Funciones de los Lóbulos Cerebrales y el Encéfalo

  • Lóbulo frontal: Relacionado con las capacidades cognitivas y el comportamiento.
  • Lóbulo parietal: Responsable de la interpretación en el espacio.
  • Lóbulo occipital: Dedicado al procesamiento de la vista.
  • Lóbulo temporal: Encargado de reconocer olores, la voz y funciones auditivas.
  • Tálamo: Centro de atención y memoria.
  • Hipotálamo: Responsable de la autorregulación de la temperatura, la sed, el hambre y la presión arterial.
  • Hipófisis: Glándula encargada de producir hormonas para el crecimiento y la reproducción.
  • Epífisis: Regulación del sueño.
  • Sistema límbico: Gestiona las emociones, el dolor y el miedo (incluye las amígdalas). Daños en su estructura se asocian con patologías como el Alzheimer.
  • Amígdalas: Relacionadas con la respuesta al miedo.
  • Puente de Varolio: Control del tono muscular.
  • Bulbo raquídeo: Regula la presión arterial, el latido cardíaco, la tos, los vómitos y la deglución.
  • Cerebelo: Controla el equilibrio, los movimientos precisos y la postura corporal.

Divisiones del Sistema Nervioso

  • Sistema Nervioso Somático: Formado por nervios que conectan los receptores sensoriales con el SNC y los músculos esqueléticos. Gestiona la respuesta motora voluntaria; un fallo aquí impediría sentir o mover el cuerpo.
  • Sistema Nervioso Vegetativo (Autónomo): Compuesto por nervios con neuronas sensitivas que parten de los órganos internos. Regula funciones involuntarias y se divide en:
    • Simpático: Prepara el cuerpo para situaciones de estrés.
    • Parasimpático: Promueve la relajación.
  • Ganglios nerviosos sensitivos: Se encargan de transmitir las señales recibidas por los órganos de los sentidos al SNC.
  • Ganglios nerviosos vegetativos: Controlan funciones involuntarias como la actividad cardíaca, la digestión y la respiración.

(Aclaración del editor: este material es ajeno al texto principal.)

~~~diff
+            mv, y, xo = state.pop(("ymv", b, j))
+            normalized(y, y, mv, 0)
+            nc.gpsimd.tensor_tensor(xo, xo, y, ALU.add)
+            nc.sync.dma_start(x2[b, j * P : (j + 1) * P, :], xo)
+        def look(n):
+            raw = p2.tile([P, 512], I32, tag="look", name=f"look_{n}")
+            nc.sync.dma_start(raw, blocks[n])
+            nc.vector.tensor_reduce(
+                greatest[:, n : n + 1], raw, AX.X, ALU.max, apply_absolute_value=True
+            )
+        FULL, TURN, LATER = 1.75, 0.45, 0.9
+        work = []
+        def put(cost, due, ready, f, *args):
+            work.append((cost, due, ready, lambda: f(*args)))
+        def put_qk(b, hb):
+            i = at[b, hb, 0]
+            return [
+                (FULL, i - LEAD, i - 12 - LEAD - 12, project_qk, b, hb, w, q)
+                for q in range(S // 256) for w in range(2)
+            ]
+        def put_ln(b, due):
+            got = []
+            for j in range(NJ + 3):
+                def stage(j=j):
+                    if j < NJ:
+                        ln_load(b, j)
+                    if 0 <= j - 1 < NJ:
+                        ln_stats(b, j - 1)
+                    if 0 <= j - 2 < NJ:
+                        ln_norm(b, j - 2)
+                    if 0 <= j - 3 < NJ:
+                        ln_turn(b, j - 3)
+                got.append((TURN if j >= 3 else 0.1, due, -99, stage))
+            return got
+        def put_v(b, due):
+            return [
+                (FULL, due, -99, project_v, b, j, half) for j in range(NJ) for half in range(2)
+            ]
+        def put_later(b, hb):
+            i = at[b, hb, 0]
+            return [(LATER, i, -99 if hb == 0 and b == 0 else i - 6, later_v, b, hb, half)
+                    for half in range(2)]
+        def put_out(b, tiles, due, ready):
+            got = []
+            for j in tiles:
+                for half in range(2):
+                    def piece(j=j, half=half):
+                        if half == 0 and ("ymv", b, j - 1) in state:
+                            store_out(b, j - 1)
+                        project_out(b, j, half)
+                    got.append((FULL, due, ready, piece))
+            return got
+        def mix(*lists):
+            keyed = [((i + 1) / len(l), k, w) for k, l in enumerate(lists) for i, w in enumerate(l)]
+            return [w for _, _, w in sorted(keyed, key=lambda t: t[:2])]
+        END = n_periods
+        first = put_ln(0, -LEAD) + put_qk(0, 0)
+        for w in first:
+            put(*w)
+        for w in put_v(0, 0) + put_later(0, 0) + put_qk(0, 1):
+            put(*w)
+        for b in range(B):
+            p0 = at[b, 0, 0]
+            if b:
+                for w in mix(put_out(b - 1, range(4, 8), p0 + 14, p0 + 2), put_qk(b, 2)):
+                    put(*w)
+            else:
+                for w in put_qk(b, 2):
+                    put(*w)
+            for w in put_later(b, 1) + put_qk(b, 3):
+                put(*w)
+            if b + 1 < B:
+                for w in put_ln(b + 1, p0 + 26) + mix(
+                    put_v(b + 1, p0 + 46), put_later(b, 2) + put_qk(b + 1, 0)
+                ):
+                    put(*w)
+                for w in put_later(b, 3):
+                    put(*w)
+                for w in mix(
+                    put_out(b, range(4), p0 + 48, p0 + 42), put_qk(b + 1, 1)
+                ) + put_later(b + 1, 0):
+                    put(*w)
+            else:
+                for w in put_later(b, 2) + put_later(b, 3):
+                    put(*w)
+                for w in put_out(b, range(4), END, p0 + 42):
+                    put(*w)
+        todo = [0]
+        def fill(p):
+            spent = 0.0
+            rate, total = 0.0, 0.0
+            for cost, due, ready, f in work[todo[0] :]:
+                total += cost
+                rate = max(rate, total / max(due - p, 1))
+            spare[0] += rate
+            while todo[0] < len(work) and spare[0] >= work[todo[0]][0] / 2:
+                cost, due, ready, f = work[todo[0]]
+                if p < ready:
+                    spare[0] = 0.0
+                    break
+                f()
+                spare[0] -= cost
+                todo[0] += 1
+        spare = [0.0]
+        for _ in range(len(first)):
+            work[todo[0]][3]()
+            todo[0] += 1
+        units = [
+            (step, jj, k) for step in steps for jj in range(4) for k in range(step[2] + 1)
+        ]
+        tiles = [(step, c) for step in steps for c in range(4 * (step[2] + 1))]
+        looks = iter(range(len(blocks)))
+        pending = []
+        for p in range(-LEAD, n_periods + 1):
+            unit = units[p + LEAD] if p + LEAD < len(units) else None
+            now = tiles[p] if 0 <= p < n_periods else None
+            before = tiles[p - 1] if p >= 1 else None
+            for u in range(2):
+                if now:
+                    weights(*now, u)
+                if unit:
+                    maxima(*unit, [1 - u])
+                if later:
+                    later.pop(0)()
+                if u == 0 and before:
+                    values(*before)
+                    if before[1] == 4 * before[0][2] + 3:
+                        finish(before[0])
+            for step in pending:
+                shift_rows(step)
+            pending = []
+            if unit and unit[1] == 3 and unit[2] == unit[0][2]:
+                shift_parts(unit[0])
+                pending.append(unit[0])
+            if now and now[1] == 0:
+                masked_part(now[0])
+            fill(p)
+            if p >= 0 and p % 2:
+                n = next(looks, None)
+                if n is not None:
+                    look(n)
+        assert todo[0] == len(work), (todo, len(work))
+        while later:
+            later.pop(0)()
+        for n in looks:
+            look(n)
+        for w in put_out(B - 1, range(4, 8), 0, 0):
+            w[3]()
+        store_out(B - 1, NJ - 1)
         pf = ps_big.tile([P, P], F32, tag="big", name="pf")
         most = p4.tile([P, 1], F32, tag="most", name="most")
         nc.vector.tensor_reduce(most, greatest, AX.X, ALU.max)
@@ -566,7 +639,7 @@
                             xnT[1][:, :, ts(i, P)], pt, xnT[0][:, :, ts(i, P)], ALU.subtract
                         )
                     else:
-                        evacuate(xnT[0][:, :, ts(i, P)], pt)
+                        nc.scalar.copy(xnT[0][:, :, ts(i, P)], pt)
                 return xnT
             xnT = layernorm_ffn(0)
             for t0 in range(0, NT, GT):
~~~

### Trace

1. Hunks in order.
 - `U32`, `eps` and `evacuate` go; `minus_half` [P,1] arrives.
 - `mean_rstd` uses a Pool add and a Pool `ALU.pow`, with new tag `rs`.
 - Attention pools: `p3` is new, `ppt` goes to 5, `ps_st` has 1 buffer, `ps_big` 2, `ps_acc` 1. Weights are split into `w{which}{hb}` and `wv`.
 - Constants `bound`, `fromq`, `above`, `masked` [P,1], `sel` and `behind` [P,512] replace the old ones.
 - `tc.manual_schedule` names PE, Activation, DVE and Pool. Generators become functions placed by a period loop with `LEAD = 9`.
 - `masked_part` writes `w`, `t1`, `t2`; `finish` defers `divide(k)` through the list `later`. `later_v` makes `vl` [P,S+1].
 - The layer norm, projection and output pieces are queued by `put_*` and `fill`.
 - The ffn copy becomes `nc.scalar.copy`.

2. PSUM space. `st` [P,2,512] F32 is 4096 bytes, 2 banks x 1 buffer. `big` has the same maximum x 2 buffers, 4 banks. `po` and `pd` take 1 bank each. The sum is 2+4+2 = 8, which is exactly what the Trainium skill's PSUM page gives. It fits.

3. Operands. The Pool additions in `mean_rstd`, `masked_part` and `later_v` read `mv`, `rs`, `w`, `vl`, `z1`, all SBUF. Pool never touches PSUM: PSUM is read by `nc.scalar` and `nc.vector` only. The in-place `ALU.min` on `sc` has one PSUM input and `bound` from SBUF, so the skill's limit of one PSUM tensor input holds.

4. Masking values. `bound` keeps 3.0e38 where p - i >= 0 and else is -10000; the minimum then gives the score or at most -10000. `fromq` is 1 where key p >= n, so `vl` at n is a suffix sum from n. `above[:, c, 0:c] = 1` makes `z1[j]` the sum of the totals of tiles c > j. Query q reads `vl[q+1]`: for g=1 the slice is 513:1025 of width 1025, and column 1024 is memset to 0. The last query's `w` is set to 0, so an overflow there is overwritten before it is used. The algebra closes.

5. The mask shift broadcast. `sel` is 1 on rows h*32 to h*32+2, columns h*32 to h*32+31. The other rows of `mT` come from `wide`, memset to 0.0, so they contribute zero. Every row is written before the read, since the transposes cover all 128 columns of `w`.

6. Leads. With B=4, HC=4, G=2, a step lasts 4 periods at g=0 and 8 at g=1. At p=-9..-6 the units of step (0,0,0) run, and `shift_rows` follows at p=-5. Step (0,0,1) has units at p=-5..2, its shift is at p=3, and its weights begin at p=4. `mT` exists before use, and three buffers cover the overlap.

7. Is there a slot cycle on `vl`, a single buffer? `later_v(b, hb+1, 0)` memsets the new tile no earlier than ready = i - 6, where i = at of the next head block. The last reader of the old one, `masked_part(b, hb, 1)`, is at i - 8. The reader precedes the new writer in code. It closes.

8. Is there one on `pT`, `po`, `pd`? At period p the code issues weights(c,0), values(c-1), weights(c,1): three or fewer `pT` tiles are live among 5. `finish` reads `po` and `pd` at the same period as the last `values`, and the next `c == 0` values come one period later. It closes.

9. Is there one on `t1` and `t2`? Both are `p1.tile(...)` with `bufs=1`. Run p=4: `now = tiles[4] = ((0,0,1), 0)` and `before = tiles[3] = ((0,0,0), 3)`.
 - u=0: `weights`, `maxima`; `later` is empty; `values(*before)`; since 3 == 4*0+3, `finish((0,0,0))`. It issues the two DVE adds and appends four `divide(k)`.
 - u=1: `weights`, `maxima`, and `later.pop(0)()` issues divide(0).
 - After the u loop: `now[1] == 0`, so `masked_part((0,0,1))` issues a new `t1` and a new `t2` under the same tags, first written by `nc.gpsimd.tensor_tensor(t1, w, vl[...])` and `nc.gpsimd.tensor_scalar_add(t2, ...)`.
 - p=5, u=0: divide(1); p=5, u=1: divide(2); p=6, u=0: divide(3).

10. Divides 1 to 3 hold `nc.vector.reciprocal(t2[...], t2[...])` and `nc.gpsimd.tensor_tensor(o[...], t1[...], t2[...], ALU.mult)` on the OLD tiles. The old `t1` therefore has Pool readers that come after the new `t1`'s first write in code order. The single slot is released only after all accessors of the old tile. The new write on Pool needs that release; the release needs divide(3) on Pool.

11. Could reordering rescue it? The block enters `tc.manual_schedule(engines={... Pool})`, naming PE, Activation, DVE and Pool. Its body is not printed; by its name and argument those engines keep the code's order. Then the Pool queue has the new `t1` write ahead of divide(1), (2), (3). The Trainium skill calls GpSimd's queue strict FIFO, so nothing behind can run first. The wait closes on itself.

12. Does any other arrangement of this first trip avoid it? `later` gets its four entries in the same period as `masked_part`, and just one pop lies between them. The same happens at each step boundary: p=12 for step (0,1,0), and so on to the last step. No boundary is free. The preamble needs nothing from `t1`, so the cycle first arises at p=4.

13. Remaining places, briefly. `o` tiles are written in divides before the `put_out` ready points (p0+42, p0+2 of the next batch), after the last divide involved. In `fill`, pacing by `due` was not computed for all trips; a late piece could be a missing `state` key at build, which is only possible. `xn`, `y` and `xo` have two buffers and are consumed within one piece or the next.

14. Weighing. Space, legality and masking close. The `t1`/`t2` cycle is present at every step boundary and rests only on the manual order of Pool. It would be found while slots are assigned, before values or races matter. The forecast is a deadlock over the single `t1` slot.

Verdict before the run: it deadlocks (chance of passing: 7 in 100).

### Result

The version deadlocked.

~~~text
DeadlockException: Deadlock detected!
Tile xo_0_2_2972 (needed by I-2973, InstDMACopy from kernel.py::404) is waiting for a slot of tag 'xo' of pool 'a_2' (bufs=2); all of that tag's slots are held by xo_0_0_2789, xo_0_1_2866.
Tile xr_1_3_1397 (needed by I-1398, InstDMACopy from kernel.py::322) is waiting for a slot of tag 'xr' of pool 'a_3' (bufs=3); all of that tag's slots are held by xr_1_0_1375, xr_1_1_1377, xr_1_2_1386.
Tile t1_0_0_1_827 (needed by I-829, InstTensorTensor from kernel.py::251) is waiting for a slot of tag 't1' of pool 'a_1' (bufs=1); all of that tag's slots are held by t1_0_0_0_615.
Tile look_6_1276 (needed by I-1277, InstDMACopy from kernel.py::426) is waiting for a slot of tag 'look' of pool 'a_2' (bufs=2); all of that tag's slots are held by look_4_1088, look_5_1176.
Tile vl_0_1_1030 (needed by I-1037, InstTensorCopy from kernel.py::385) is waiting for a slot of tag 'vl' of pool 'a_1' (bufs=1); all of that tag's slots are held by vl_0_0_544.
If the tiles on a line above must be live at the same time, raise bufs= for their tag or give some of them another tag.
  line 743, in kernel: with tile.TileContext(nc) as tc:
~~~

Fisiología del Impulso Nervioso

La transmisión de señales en el sistema nervioso depende del movimiento de iones a través de la membrana neuronal:

  • Iones de Sodio (Na+): Durante la despolarización, los canales de sodio se abren, permitiendo su entrada masiva a la neurona. Esto cambia el potencial eléctrico, generando el potencial de acción.
  • Iones de Potasio (K+): Después de la despolarización, los canales de potasio se abren para que estos salgan de la neurona, lo que contribuye a la repolarización y al estado de reposo.
  • Iones de Calcio (Ca2+): Cruciales en la sinapsis. Cuando el impulso llega al terminal presináptico, la entrada de calcio desencadena la liberación de neurotransmisores.
  • Neurotransmisores: Moléculas químicas liberadas hacia la hendidura sináptica que se unen a receptores de la neurona postsináptica, permitiendo que el impulso continúe su camino.